Three-Mile Creek Walking Trail
Trail Hours: 6 a.m. to 10 p.m., daily.
The City of Leavenworth is accepting applications for the Three-Mile Creek cleanup and grant partnership. Under this program, a registered nonprofit in Leavenworth may be eligible for a $500 grant upon successful completion. Slots are only available on a monthly basis during spring, summer and fall. Program guidelines and application are attached below.
The two trailheads are at Seventh and Cherokee streets near Haymarket Square and at Leavenworth Landing Park. This trail joins with the trail at Leavenworth Landing Park where Three-Mile Creek joins with the Missouri River.
At times of high water, this trail will have sections closed because of flooding.
Trail History:
The Three-Mile Creek Walking Trail was installed by the City of Leavenworth in 2009 as a premiere paved walking and biking 1/2-mile trail. It is so named for Three-Mile Creek.
In 1827 when Colonel Henry Leavenworth and his Dragoons first built Fort Leavenworth, they began measuring miles from the point where Fort Leavenworth's flag is now found at Main Parade on post. Several of our local creeks are named for their distance from the Fort Leavenworth flag and not the lengths of the creek: One-Mile Creek on post, Three-Mile Creek in Leavenworth, and Five-Mile Creek in Leavenworth and Lansing.
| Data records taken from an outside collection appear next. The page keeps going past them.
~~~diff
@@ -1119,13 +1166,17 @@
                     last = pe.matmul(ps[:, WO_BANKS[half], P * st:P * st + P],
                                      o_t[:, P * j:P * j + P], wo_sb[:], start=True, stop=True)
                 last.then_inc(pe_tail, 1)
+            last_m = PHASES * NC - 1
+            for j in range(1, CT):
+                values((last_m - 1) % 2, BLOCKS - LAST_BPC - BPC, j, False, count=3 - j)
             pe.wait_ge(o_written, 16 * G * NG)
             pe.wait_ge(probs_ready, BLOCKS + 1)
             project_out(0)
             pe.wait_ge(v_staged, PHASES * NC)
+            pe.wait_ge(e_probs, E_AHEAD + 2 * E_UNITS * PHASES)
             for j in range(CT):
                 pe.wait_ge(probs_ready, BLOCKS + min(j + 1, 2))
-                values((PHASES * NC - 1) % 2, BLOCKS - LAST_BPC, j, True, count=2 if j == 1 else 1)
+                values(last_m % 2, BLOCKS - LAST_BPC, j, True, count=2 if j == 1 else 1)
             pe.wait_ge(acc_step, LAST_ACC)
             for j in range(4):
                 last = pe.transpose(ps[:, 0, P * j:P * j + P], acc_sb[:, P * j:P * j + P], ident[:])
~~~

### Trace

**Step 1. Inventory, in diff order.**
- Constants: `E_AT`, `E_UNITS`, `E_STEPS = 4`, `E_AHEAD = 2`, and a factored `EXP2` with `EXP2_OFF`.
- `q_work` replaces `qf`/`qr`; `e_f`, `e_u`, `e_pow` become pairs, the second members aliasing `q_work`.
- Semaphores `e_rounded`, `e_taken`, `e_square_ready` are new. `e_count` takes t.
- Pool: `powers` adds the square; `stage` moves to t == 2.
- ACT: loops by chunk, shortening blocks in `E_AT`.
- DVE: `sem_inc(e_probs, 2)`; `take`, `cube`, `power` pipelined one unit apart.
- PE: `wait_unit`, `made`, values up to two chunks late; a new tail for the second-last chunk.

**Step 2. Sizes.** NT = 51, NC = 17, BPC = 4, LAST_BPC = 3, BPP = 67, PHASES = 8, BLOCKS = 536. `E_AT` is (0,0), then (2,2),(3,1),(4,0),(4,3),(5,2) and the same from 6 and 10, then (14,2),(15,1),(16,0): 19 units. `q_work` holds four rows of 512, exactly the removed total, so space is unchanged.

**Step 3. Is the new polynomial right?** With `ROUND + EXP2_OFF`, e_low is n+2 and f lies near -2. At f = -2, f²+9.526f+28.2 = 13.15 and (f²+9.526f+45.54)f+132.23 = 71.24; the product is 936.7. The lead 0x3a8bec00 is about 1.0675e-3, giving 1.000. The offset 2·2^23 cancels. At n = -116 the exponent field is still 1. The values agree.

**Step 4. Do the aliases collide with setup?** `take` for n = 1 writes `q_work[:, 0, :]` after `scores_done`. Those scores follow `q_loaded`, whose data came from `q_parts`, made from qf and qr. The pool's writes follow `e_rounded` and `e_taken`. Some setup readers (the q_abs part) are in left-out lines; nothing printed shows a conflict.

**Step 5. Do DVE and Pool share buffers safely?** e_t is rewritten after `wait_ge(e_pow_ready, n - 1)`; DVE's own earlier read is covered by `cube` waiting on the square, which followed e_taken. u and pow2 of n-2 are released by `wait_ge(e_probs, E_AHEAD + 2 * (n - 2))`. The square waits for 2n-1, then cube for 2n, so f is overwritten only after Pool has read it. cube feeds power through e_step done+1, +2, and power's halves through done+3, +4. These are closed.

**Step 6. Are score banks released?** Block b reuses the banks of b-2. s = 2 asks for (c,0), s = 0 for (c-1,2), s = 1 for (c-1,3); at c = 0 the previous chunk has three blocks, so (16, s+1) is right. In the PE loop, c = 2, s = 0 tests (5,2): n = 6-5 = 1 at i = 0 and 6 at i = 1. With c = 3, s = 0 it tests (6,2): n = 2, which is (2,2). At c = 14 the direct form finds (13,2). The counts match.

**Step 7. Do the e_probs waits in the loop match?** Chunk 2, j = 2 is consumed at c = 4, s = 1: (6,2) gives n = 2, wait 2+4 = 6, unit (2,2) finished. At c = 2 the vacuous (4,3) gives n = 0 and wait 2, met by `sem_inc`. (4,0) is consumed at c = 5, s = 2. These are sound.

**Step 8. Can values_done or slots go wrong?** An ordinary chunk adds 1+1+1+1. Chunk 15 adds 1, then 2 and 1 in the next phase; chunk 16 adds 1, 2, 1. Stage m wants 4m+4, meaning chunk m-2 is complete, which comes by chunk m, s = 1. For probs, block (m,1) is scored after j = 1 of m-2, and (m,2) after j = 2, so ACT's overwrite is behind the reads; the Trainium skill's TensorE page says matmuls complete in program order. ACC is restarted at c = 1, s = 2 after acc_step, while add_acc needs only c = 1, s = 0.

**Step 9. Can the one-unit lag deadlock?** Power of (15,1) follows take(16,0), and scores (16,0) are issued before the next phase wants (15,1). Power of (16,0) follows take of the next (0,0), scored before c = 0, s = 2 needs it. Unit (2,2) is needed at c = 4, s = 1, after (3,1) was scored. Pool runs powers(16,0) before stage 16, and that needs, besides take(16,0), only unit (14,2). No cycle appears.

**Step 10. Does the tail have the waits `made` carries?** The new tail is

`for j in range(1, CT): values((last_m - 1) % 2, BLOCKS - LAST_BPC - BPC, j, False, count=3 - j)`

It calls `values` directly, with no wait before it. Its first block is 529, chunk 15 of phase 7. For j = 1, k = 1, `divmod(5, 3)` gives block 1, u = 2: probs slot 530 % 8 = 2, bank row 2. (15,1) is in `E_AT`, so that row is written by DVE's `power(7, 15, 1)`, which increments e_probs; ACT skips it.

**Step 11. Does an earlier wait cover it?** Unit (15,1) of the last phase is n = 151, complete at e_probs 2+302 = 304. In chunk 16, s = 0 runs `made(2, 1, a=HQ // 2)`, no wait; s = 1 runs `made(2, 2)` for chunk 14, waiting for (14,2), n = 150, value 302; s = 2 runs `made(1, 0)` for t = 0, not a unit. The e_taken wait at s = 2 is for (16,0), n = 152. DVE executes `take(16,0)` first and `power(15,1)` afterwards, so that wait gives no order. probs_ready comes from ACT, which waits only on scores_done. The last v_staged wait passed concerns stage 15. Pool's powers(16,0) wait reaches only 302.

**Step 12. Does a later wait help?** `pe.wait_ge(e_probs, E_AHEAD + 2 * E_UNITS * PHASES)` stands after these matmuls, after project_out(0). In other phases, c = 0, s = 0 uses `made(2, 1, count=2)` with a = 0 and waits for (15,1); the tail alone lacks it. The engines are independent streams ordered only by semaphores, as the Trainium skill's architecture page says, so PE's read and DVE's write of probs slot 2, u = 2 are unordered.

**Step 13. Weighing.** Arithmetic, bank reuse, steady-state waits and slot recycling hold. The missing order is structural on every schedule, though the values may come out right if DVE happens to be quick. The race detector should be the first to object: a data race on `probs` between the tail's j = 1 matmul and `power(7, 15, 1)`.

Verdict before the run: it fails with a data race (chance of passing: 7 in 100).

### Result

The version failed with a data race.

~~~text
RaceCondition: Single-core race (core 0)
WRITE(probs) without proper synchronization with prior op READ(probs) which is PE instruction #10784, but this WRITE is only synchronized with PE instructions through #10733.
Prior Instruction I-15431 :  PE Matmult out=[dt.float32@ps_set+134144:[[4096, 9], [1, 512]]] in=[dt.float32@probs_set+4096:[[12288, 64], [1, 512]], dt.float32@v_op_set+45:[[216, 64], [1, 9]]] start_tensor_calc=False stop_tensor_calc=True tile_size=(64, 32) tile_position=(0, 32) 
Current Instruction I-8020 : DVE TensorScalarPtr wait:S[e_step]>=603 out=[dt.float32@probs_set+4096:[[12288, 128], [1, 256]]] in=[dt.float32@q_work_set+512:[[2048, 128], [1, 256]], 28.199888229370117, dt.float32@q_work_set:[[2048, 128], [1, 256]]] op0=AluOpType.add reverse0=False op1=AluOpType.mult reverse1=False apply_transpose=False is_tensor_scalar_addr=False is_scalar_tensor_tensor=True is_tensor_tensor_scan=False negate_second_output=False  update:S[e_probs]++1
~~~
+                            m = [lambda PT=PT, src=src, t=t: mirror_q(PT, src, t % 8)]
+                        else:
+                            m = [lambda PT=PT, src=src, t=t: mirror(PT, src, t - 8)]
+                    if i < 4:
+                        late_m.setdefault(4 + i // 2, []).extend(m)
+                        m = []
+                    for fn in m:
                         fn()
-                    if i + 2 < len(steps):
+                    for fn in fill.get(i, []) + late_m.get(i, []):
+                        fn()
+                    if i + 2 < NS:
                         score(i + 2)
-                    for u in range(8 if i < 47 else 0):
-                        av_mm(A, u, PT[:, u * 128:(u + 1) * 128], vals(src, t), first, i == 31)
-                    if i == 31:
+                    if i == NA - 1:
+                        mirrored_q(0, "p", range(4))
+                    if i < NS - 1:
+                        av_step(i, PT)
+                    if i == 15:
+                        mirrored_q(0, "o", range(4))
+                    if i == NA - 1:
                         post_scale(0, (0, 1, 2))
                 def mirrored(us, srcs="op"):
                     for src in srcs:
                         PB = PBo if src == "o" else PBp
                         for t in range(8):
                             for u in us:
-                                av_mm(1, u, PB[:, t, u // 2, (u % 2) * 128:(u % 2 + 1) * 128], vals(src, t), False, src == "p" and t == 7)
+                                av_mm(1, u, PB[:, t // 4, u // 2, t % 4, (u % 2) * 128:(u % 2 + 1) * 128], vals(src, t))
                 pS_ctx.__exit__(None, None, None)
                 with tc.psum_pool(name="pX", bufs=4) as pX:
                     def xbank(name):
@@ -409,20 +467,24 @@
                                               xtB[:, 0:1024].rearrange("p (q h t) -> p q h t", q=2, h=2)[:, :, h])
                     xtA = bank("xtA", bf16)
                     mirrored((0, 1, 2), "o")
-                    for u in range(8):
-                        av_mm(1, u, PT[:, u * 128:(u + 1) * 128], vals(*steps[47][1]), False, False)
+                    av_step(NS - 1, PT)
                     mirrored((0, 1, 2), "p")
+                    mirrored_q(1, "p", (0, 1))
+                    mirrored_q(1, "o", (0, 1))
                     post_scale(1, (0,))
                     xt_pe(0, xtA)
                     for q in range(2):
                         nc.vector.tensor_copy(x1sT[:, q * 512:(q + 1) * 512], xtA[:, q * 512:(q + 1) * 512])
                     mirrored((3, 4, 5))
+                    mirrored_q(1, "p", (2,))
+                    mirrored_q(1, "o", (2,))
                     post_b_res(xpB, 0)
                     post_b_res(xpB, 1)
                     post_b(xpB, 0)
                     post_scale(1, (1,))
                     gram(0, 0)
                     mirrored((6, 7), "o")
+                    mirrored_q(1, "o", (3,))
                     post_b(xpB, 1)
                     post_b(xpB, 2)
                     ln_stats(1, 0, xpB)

In the early 2000s the City began applying for grants to develop a trail along Three-Mile Creek and engineers conducted historical research on the site:
Three-Mile Creek is one of the earliest stream designations in the state as documented by Lewis and Clark in 1804 and named by the U.S. Army in 1827 as a geographic feature, approximately three miles from the post headquarters on Fort Leavenworth. The confluence of Three-Mile Creek and the Missouri River is the location of the last botanical specimen collected and recorded by Meriwether Lewis. It was a "Raccoon Grapevine," which bears fruit not edible for humans, native to our area.